* [EXERCISE DIRECTIONS] In the data below, find the lines containing "stop" and say how many there are, nothing more.

== SOURCE MATERIAL ==

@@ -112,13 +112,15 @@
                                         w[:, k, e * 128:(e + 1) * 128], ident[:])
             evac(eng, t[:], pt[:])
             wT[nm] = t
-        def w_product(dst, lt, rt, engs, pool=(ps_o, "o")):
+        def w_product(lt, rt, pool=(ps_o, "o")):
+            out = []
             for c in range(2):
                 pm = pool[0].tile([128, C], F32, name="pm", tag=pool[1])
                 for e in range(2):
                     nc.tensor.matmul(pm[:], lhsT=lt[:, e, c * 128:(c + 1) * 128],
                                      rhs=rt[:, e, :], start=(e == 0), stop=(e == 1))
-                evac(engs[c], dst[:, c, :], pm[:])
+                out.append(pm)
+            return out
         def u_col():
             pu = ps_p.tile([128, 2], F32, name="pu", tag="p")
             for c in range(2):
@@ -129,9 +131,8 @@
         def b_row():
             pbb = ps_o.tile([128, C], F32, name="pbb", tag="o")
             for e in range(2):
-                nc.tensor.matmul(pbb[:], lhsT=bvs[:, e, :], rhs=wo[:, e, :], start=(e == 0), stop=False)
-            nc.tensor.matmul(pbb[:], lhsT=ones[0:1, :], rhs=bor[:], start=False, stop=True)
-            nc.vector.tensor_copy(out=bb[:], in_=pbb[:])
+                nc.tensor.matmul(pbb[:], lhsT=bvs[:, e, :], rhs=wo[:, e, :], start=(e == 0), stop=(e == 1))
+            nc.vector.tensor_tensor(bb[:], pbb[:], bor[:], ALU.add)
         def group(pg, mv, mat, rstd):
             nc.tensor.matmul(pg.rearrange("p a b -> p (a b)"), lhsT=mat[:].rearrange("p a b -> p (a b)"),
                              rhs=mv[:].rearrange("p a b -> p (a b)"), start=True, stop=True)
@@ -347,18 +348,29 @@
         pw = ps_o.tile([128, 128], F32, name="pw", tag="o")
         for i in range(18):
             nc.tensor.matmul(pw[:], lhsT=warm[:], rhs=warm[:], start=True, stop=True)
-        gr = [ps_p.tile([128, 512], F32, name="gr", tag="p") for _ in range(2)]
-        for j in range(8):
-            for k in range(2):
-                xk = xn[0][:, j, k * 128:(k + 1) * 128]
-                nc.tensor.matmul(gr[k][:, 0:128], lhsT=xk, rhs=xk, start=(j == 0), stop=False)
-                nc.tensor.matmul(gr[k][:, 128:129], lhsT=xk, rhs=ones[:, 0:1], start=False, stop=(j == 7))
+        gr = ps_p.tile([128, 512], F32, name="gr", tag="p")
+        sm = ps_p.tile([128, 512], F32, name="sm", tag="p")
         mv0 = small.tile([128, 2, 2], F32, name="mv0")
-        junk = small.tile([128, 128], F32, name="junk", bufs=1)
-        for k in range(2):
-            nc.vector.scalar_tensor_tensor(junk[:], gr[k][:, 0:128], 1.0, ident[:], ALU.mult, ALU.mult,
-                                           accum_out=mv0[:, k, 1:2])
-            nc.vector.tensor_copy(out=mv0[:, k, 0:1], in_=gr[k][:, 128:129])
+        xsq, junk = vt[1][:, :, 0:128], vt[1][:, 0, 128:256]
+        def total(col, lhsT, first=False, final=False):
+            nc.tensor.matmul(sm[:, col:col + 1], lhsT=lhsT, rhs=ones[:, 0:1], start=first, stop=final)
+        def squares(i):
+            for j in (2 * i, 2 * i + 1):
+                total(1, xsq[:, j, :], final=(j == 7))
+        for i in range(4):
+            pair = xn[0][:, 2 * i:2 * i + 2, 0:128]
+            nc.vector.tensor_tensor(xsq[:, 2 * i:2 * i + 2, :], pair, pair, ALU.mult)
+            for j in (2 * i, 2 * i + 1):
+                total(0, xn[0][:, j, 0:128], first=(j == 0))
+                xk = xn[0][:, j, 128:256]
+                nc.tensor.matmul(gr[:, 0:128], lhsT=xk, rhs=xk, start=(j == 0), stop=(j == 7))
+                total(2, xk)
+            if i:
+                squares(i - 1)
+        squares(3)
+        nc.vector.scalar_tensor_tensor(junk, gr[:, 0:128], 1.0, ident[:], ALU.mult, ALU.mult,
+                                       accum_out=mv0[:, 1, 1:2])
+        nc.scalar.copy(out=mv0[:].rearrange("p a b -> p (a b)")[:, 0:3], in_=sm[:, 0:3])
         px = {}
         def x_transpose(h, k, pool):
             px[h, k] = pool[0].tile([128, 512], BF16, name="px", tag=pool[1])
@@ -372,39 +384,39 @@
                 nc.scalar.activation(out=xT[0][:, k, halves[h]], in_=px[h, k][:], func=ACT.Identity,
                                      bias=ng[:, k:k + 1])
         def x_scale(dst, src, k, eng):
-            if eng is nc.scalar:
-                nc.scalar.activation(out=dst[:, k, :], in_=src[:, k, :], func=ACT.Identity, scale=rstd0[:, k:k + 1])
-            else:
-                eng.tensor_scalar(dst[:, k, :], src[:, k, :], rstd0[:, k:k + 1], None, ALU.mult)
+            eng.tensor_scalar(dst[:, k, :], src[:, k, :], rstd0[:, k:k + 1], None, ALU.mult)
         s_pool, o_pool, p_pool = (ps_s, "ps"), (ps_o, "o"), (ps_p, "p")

===
== SOURCE MATERIAL ==

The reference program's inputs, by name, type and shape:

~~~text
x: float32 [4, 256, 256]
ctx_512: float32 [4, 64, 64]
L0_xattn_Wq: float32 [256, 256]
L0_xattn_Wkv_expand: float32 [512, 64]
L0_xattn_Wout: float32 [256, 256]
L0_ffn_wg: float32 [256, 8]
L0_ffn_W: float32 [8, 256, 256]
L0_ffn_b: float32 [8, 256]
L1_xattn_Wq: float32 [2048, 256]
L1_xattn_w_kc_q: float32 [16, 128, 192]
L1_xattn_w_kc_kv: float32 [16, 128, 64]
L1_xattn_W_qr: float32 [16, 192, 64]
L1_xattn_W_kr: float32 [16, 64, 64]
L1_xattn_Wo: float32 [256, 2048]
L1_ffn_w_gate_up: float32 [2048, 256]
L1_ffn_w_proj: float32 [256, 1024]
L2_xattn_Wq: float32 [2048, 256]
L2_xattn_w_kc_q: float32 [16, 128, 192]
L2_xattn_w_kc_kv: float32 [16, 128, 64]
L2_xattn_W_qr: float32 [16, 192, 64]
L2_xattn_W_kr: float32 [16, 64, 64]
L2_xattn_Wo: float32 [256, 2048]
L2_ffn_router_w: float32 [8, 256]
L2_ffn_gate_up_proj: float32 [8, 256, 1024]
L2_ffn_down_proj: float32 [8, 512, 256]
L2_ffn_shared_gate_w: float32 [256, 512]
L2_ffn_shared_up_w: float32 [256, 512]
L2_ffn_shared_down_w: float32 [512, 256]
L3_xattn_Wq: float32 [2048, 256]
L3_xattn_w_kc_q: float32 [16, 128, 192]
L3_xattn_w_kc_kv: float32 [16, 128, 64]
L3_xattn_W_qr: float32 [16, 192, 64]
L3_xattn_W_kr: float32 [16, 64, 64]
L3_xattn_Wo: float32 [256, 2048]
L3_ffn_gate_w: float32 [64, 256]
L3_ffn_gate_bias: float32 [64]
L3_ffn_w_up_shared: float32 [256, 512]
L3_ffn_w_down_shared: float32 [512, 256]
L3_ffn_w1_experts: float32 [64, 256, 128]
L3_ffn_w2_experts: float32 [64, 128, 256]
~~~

===

* [EXPECTED ANSWER] 10